(WHAT THE TASK REQUIRES): The listing is to be printed in full, exactly as given.

========

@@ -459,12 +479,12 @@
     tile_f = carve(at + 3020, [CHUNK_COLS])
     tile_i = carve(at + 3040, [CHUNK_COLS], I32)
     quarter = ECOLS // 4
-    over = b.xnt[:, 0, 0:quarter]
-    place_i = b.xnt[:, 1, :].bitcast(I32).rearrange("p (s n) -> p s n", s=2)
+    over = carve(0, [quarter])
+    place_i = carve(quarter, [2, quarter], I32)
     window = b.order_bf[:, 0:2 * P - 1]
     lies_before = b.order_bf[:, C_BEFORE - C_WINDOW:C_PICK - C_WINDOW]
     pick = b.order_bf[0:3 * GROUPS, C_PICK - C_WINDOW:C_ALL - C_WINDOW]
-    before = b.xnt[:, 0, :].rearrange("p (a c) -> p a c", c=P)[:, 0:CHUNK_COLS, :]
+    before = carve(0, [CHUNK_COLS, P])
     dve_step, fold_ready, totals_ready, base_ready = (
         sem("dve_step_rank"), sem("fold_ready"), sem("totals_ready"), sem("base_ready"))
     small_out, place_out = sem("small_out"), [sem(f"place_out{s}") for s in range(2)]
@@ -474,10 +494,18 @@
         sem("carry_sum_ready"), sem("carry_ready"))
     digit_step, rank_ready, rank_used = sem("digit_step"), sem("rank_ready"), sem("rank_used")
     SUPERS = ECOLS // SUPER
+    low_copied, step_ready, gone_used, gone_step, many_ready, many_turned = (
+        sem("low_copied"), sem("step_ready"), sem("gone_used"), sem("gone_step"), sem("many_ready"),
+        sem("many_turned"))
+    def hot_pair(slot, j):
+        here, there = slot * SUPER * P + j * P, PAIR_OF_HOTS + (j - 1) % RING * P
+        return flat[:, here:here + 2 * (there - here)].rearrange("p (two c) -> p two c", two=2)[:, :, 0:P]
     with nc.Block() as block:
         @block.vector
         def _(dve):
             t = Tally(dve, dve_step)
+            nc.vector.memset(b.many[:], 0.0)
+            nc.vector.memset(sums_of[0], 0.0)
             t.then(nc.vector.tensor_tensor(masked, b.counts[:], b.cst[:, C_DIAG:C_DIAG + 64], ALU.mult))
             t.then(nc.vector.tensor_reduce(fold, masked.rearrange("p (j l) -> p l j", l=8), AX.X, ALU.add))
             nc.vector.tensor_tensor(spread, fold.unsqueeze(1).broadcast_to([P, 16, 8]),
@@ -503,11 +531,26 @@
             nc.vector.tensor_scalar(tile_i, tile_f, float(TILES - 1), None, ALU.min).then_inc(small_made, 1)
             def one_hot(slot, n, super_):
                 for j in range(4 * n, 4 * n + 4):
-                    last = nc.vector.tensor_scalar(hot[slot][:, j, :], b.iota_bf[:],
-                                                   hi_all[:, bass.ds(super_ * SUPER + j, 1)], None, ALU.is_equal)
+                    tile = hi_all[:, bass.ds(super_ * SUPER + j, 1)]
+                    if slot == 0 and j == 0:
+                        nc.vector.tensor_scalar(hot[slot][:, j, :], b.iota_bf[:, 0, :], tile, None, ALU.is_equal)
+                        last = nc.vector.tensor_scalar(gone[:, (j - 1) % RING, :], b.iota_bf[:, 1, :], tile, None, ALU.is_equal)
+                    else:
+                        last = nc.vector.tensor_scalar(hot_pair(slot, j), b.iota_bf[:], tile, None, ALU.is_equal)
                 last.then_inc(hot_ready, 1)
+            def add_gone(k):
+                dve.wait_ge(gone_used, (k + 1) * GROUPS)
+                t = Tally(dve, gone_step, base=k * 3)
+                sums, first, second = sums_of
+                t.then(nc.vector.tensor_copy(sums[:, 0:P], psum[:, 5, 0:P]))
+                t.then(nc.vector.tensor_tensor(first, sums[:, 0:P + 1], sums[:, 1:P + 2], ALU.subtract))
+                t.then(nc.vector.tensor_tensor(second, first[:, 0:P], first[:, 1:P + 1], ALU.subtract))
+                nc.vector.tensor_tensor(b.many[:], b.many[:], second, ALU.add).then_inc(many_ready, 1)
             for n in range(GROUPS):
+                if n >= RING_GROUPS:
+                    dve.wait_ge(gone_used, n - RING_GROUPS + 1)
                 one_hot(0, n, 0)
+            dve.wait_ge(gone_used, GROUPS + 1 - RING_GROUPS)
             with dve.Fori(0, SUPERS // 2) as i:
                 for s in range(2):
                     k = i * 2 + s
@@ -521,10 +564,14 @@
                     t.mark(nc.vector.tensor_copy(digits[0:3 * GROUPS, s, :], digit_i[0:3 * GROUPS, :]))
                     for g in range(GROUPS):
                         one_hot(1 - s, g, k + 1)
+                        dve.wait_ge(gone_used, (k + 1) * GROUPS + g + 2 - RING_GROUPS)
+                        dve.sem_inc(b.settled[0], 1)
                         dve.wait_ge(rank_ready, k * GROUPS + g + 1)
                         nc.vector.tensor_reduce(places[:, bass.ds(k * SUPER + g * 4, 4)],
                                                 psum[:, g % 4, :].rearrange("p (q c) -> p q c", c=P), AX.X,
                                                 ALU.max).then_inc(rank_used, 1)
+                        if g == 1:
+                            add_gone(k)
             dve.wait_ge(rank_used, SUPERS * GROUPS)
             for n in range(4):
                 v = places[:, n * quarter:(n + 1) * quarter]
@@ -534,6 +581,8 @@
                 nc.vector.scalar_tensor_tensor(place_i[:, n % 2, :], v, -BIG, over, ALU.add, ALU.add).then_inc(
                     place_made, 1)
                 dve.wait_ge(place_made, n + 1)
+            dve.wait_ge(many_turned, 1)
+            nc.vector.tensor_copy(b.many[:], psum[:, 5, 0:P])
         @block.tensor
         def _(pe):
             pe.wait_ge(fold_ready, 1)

========

(PROBLEM SOLUTION):
@@ -459,12 +479,12 @@
     tile_f = carve(at + 3020, [CHUNK_COLS])
     tile_i = carve(at + 3040, [CHUNK_COLS], I32)
     quarter = ECOLS // 4
-    over = b.xnt[:, 0, 0:quarter]
-    place_i = b.xnt[:, 1, :].bitcast(I32).rearrange("p (s n) -> p s n", s=2)
+    over = carve(0, [quarter])
+    place_i = carve(quarter, [2, quarter], I32)
     window = b.order_bf[:, 0:2 * P - 1]
     lies_before = b.order_bf[:, C_BEFORE - C_WINDOW:C_PICK - C_WINDOW]
     pick = b.order_bf[0:3 * GROUPS, C_PICK - C_WINDOW:C_ALL - C_WINDOW]
-    before = b.xnt[:, 0, :].rearrange("p (a c) -> p a c", c=P)[:, 0:CHUNK_COLS, :]
+    before = carve(0, [CHUNK_COLS, P])
     dve_step, fold_ready, totals_ready, base_ready = (
         sem("dve_step_rank"), sem("fold_ready"), sem("totals_ready"), sem("base_ready"))
     small_out, place_out = sem("small_out"), [sem(f"place_out{s}") for s in range(2)]
@@ -474,10 +494,18 @@
         sem("carry_sum_ready"), sem("carry_ready"))
     digit_step, rank_ready, rank_used = sem("digit_step"), sem("rank_ready"), sem("rank_used")
     SUPERS = ECOLS // SUPER
+    low_copied, step_ready, gone_used, gone_step, many_ready, many_turned = (
+        sem("low_copied"), sem("step_ready"), sem("gone_used"), sem("gone_step"), sem("many_ready"),
+        sem("many_turned"))
+    def hot_pair(slot, j):
+        here, there = slot * SUPER * P + j * P, PAIR_OF_HOTS + (j - 1) % RING * P
+        return flat[:, here:here + 2 * (there - here)].rearrange("p (two c) -> p two c", two=2)[:, :, 0:P]
     with nc.Block() as block:
         @block.vector
         def _(dve):
             t = Tally(dve, dve_step)
+            nc.vector.memset(b.many[:], 0.0)
+            nc.vector.memset(sums_of[0], 0.0)
             t.then(nc.vector.tensor_tensor(masked, b.counts[:], b.cst[:, C_DIAG:C_DIAG + 64], ALU.mult))
             t.then(nc.vector.tensor_reduce(fold, masked.rearrange("p (j l) -> p l j", l=8), AX.X, ALU.add))
             nc.vector.tensor_tensor(spread, fold.unsqueeze(1).broadcast_to([P, 16, 8]),
@@ -503,11 +531,26 @@
             nc.vector.tensor_scalar(tile_i, tile_f, float(TILES - 1), None, ALU.min).then_inc(small_made, 1)
             def one_hot(slot, n, super_):
                 for j in range(4 * n, 4 * n + 4):
-                    last = nc.vector.tensor_scalar(hot[slot][:, j, :], b.iota_bf[:],
-                                                   hi_all[:, bass.ds(super_ * SUPER + j, 1)], None, ALU.is_equal)
+                    tile = hi_all[:, bass.ds(super_ * SUPER + j, 1)]
+                    if slot == 0 and j == 0:
+                        nc.vector.tensor_scalar(hot[slot][:, j, :], b.iota_bf[:, 0, :], tile, None, ALU.is_equal)
+                        last = nc.vector.tensor_scalar(gone[:, (j - 1) % RING, :], b.iota_bf[:, 1, :], tile, None, ALU.is_equal)
+                    else:
+                        last = nc.vector.tensor_scalar(hot_pair(slot, j), b.iota_bf[:], tile, None, ALU.is_equal)
                 last.then_inc(hot_ready, 1)
+            def add_gone(k):
+                dve.wait_ge(gone_used, (k + 1) * GROUPS)
+                t = Tally(dve, gone_step, base=k * 3)
+                sums, first, second = sums_of
+                t.then(nc.vector.tensor_copy(sums[:, 0:P], psum[:, 5, 0:P]))
+                t.then(nc.vector.tensor_tensor(first, sums[:, 0:P + 1], sums[:, 1:P + 2], ALU.subtract))
+                t.then(nc.vector.tensor_tensor(second, first[:, 0:P], first[:, 1:P + 1], ALU.subtract))
+                nc.vector.tensor_tensor(b.many[:], b.many[:], second, ALU.add).then_inc(many_ready, 1)
             for n in range(GROUPS):
+                if n >= RING_GROUPS:
+                    dve.wait_ge(gone_used, n - RING_GROUPS + 1)
                 one_hot(0, n, 0)
+            dve.wait_ge(gone_used, GROUPS + 1 - RING_GROUPS)
             with dve.Fori(0, SUPERS // 2) as i:
                 for s in range(2):
                     k = i * 2 + s
@@ -521,10 +564,14 @@
                     t.mark(nc.vector.tensor_copy(digits[0:3 * GROUPS, s, :], digit_i[0:3 * GROUPS, :]))
                     for g in range(GROUPS):
                         one_hot(1 - s, g, k + 1)
+                        dve.wait_ge(gone_used, (k + 1) * GROUPS + g + 2 - RING_GROUPS)
+                        dve.sem_inc(b.settled[0], 1)
                         dve.wait_ge(rank_ready, k * GROUPS + g + 1)
                         nc.vector.tensor_reduce(places[:, bass.ds(k * SUPER + g * 4, 4)],
                                                 psum[:, g % 4, :].rearrange("p (q c) -> p q c", c=P), AX.X,
                                                 ALU.max).then_inc(rank_used, 1)
+                        if g == 1:
+                            add_gone(k)
             dve.wait_ge(rank_used, SUPERS * GROUPS)
             for n in range(4):
                 v = places[:, n * quarter:(n + 1) * quarter]
@@ -534,6 +581,8 @@
                 nc.vector.scalar_tensor_tensor(place_i[:, n % 2, :], v, -BIG, over, ALU.add, ALU.add).then_inc(
                     place_made, 1)
                 dve.wait_ge(place_made, n + 1)
+            dve.wait_ge(many_turned, 1)
+            nc.vector.tensor_copy(b.many[:], psum[:, 5, 0:P])
         @block.tensor
         def _(pe):
             pe.wait_ge(fold_ready, 1)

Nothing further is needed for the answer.